Black Ice
Page 20
Jimmy asked her to call a black family he knew in town. It was characteristic of him to have found these people and made the effort to get to know them. They were not home, however, when she called. While Jimmy was sitting outside the manager’s office, she telephoned the school and was referred to Jimmy’s groupmaster, Mr. Price.
Mr. Price came to the store, thanked the manager, and assured her that the incident would not be repeated. When they got into the car, Jimmy said, Mr. Price slammed the door. “He started screaming and cursing at me,” Jimmy told me. “He was like: ‘You are screwed, Jimmy Hill.’
“It was like he had been waiting on this, like he was really going to get off on seeing me screwed. I know that’s not my imagination.
“I know what I did was wrong. Hey, look, I’m willing to do anything I can to make up. I don’t know what made me pick up those cigarettes! It was like, I wanted them, and I didn’t have enough money, and it’s a great, big store.…”
“You could have asked me,” I moaned. “I got some money this week.”
“I know that. I know. That’s what makes this whole thing so stupid. I could have asked Dorien. Dorien’s loaded. I could have got it off any of the white kids. They’ll give you money in a minute. Why not?
“I just did it. Like, they’re not going to miss this one little carton of smokes. I know it’s wrong. I know it. I’m not trying to make excuses. But Mr. Price is out to get me. It’s like no matter what the school decides, he wants me screwed. Personally. And I can’t figure out why. I never did the man any harm.” He smiled wanly. “You got a cigarette? Obviously, I didn’t get any this afternoon.”
We went outside to stand in the butt-littered snow and smoke. Jimmy asked me about the disciplinary process. It gave me chills to describe it to him. I had sat on the committee half a year. I never thought I’d have to sit across from the boy who was so close to me that I no longer knew where he began and I ended.
“So what are my chances?”
I did not know. Jimmy’s academic record was acceptable; his participation in sports reluctant. He had energy, spunk, talent in the arts, and charisma. The committee might just come down harder on him than they would on some kid who had fewer personal resources.
“All I can tell you,” I said, “is to write your statement honestly. Write everything, just like you told me tonight. You’ve got to promise not to try to outslick the committee.”
“Are you kidding? I have learned my lesson.”
“And don’t say that. Everybody says that.”

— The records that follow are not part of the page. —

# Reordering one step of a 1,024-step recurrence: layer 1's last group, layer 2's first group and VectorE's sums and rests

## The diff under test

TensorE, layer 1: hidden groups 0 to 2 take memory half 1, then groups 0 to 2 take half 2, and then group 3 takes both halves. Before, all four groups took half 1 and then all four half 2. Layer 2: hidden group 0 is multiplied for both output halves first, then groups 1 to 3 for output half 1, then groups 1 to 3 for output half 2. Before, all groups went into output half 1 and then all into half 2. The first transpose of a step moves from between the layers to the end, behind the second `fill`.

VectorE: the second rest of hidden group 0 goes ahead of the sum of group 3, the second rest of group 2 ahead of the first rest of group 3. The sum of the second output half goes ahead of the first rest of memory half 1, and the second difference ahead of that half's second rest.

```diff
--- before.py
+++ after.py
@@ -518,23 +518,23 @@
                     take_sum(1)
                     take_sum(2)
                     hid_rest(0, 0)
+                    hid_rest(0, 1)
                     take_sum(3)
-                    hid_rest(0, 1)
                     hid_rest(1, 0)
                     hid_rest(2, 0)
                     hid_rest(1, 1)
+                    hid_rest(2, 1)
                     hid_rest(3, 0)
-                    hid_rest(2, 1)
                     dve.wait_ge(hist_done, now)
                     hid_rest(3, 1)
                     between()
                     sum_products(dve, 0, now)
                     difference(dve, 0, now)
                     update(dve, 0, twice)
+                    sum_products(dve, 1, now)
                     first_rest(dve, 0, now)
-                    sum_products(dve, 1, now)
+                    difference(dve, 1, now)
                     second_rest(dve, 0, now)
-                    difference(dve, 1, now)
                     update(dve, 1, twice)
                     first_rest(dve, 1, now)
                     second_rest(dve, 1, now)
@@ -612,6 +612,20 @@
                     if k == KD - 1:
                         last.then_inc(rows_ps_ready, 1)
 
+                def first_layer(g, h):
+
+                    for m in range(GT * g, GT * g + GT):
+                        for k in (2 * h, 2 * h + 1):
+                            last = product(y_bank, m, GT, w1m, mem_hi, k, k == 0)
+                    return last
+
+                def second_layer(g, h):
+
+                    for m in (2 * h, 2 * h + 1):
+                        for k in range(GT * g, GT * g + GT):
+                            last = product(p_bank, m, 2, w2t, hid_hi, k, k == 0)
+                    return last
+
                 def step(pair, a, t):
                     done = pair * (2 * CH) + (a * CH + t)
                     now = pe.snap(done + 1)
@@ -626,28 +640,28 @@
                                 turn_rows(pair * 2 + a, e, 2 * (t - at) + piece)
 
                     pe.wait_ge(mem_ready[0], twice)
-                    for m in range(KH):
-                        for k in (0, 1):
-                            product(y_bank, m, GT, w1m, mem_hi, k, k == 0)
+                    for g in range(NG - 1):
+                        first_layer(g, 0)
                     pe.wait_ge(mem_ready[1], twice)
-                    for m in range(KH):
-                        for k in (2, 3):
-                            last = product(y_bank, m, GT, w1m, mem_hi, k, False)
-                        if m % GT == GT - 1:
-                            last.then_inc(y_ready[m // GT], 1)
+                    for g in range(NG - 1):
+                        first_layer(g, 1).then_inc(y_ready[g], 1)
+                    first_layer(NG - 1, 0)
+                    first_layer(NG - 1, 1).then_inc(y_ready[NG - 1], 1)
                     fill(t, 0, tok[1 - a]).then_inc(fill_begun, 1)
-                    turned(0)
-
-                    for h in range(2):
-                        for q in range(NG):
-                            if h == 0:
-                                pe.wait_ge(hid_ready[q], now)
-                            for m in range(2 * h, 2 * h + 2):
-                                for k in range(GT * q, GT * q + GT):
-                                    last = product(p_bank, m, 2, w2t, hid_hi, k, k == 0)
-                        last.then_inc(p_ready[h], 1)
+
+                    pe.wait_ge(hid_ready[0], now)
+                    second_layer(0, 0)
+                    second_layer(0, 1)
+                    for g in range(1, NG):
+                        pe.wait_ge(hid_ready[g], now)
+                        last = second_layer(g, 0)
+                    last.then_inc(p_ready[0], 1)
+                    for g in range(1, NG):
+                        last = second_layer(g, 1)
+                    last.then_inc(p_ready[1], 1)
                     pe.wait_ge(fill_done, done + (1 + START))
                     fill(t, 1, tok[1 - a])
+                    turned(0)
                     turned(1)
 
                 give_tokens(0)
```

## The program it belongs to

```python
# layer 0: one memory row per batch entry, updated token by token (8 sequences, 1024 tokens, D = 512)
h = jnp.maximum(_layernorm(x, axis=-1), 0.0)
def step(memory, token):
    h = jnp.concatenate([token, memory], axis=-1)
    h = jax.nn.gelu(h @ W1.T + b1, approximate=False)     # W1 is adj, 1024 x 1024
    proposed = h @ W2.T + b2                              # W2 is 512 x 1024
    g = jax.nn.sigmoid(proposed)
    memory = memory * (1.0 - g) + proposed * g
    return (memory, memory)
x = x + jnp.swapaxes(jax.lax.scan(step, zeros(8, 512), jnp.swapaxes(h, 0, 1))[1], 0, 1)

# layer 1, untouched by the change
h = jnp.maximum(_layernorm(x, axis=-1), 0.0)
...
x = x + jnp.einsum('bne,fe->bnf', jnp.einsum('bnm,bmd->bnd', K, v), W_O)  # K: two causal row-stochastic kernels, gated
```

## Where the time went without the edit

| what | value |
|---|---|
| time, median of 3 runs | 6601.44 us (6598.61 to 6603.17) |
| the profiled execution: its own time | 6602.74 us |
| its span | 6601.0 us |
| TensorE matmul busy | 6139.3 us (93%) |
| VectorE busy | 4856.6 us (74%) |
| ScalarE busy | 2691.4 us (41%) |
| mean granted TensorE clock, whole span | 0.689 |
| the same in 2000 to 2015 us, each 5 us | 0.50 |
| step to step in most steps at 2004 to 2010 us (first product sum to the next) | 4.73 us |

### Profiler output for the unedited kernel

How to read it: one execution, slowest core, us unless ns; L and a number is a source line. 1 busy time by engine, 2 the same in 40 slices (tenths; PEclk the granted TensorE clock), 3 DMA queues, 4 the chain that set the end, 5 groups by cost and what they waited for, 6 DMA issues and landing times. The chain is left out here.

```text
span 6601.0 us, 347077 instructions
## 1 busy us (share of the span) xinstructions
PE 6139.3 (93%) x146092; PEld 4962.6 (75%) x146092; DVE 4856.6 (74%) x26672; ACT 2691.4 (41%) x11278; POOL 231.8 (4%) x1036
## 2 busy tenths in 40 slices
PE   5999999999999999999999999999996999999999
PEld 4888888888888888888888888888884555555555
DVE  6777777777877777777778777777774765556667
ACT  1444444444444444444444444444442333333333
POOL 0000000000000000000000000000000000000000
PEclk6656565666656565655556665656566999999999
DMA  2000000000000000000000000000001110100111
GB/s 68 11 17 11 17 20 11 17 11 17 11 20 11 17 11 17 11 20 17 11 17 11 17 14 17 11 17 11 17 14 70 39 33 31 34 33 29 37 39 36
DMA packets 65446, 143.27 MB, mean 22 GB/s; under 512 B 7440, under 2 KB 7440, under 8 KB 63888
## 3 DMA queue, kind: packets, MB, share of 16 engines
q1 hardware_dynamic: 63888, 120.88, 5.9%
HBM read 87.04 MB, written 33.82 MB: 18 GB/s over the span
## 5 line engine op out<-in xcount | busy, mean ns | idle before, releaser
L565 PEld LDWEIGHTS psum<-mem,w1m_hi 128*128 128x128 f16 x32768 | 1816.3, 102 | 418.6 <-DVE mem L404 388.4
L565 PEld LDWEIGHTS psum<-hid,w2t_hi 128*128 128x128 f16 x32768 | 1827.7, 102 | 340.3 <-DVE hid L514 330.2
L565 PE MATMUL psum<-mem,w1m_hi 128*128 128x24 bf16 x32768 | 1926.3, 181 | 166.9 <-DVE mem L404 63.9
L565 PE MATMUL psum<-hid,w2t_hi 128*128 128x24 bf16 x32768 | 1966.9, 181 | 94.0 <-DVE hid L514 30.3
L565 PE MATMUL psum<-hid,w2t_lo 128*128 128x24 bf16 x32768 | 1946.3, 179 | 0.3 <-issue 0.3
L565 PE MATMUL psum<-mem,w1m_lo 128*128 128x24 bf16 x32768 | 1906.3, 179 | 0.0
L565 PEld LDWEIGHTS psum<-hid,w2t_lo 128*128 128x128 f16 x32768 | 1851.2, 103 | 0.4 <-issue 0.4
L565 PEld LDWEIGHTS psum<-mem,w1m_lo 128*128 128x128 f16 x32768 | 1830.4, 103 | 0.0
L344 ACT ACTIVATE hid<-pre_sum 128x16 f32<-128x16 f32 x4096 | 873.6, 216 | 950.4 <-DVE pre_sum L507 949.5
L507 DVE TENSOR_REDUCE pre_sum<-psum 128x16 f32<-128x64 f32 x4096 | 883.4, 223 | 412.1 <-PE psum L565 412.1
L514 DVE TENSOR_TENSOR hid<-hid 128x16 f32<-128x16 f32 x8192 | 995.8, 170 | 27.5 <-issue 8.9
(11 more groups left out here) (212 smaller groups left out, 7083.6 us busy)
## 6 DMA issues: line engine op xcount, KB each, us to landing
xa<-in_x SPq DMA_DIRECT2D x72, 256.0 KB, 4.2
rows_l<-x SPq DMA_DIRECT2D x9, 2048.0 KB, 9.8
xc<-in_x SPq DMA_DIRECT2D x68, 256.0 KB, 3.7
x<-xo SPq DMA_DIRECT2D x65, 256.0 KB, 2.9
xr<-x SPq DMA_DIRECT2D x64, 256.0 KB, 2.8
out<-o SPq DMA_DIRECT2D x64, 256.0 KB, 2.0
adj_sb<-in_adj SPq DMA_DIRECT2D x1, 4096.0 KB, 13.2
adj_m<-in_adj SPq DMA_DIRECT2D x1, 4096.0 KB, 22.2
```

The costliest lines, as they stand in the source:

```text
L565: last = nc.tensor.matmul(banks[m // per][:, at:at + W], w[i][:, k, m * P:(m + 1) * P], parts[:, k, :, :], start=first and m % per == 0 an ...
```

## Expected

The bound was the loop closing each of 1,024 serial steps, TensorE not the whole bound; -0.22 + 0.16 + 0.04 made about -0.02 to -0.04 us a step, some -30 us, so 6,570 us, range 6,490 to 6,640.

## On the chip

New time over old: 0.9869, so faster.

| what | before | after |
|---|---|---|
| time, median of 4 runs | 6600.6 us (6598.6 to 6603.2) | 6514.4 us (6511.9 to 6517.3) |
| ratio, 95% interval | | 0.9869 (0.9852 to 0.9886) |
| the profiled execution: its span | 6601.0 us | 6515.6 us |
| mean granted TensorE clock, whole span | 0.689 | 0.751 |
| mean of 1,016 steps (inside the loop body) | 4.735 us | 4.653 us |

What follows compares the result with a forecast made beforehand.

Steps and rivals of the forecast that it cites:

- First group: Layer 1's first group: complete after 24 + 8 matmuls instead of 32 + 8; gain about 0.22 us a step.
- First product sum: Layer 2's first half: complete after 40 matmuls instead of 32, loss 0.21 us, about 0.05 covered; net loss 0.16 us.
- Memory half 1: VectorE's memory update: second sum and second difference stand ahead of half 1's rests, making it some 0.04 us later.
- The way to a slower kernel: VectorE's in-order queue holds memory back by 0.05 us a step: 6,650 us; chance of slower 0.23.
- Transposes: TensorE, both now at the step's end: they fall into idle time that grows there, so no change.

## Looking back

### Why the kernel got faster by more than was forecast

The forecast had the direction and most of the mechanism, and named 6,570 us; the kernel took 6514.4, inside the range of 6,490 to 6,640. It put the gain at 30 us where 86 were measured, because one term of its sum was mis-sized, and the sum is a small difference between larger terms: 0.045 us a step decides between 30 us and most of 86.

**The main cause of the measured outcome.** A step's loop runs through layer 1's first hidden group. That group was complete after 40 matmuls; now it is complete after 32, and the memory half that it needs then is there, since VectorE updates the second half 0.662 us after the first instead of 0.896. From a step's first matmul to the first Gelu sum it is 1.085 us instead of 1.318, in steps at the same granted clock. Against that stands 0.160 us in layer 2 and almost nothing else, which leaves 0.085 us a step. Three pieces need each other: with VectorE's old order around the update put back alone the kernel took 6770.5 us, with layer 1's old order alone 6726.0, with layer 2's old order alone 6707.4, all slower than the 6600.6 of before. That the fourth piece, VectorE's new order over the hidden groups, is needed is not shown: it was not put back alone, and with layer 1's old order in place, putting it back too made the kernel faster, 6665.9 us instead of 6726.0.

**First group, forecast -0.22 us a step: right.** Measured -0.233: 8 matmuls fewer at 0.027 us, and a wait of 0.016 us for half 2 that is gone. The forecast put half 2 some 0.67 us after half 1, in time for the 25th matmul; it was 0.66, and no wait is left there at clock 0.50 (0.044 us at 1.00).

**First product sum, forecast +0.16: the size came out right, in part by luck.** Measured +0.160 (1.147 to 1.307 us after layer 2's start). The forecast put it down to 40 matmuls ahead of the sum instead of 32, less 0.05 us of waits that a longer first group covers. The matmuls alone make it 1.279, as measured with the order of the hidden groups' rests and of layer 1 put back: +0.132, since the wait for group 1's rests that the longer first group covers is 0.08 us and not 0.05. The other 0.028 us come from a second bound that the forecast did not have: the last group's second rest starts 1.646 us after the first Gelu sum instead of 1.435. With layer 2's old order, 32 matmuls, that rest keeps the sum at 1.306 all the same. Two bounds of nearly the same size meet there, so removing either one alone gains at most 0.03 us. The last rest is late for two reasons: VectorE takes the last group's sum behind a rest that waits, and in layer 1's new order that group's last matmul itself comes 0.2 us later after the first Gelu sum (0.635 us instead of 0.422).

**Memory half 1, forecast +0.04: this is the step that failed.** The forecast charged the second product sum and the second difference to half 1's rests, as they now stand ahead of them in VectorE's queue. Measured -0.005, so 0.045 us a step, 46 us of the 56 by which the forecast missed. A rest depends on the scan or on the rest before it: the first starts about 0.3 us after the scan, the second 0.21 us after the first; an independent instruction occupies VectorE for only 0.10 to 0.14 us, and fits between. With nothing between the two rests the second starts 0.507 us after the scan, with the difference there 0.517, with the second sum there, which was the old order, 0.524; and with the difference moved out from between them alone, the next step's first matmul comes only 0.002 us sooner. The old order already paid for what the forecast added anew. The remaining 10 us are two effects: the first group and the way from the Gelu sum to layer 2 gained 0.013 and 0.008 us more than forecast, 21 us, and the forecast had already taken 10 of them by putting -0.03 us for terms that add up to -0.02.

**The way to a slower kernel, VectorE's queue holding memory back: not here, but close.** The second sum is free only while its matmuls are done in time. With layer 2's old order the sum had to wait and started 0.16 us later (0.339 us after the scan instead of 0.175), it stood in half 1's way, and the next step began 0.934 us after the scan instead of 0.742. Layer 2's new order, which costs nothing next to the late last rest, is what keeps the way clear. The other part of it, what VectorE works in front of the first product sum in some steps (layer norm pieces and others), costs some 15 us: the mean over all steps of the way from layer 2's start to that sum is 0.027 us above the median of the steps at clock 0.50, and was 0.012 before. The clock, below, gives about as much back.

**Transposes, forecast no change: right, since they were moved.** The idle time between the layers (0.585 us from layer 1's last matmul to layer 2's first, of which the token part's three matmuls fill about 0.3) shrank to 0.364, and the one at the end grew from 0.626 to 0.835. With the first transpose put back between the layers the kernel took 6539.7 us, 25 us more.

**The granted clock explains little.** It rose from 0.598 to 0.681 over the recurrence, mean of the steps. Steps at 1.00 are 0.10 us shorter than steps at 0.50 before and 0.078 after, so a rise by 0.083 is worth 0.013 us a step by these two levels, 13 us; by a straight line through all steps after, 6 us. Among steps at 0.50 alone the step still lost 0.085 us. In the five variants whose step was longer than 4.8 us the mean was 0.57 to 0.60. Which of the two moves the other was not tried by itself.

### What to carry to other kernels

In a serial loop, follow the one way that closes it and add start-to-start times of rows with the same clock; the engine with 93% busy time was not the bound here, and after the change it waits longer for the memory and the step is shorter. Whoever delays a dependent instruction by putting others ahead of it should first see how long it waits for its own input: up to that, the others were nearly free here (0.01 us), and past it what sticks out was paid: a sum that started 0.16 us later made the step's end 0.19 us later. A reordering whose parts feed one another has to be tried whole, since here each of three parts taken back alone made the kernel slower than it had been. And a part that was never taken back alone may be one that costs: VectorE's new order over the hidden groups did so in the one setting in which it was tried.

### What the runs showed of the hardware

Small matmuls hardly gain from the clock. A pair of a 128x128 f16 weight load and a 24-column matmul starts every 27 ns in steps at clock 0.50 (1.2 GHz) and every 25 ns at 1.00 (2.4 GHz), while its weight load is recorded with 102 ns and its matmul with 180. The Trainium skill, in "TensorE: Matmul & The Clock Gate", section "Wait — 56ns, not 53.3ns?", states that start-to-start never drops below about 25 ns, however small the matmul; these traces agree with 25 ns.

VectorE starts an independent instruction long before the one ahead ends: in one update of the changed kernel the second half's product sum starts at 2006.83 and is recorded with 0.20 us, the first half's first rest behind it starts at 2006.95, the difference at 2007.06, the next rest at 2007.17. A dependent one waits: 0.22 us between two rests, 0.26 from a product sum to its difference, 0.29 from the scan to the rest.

I sat in on Jimmy’s D.C. Although he’d never been to the committee before, this was not his first offense. He’d been caught out of the house after hours the year before (headed for my room across the quad). He was known to be flip and sarcastic, to miss commitments. He was black satin in an all-cotton world. I spoke for Jimmy. I tried to show the love and loyalty I knew in him that I suspected the committee might not see for the showmanship.
In a few days Mr. Oates decided that Jimmy would be suspended for a few days, but not expelled. When he returned he was enjoined from leaving the grounds (“Good,” he said. “I can’t be trusted.”), and he was to come up with a plan to make amends to the community. He set to work on a weekend extravaganza of music, dance, and theater. He and I practiced duets together for a chapel program of gospel music, and he even stopped complaining about sports. Jimmy was a changed man, and only occasionally did he liken himself to Winston Smith, the brainwashed main character in 1984, one of our assigned novels. By spring, his irreverence was back, but so, too, was a new caution. He had come close to leaving St. Paul’s, and both of us had been shaken.
Chapter Twelve
I had chosen to apply only to Penn and Princeton, because the recommended five colleges seemed like an admission of doubt or greed; I picked large universities in reaction to St. Paul’s intimacy, which was beginning to stifle; Ivy Leagues to satisfy what I thought my advisers expected and to give me career credentials; and mid-Atlantic locations so I’d be close to home if my mother took sick again. I designated Princeton as my first choice, because it seemed to have more prestige, but I had no real preference. I trusted that the fate that had carried me to St. Paul’s School would see me on to college.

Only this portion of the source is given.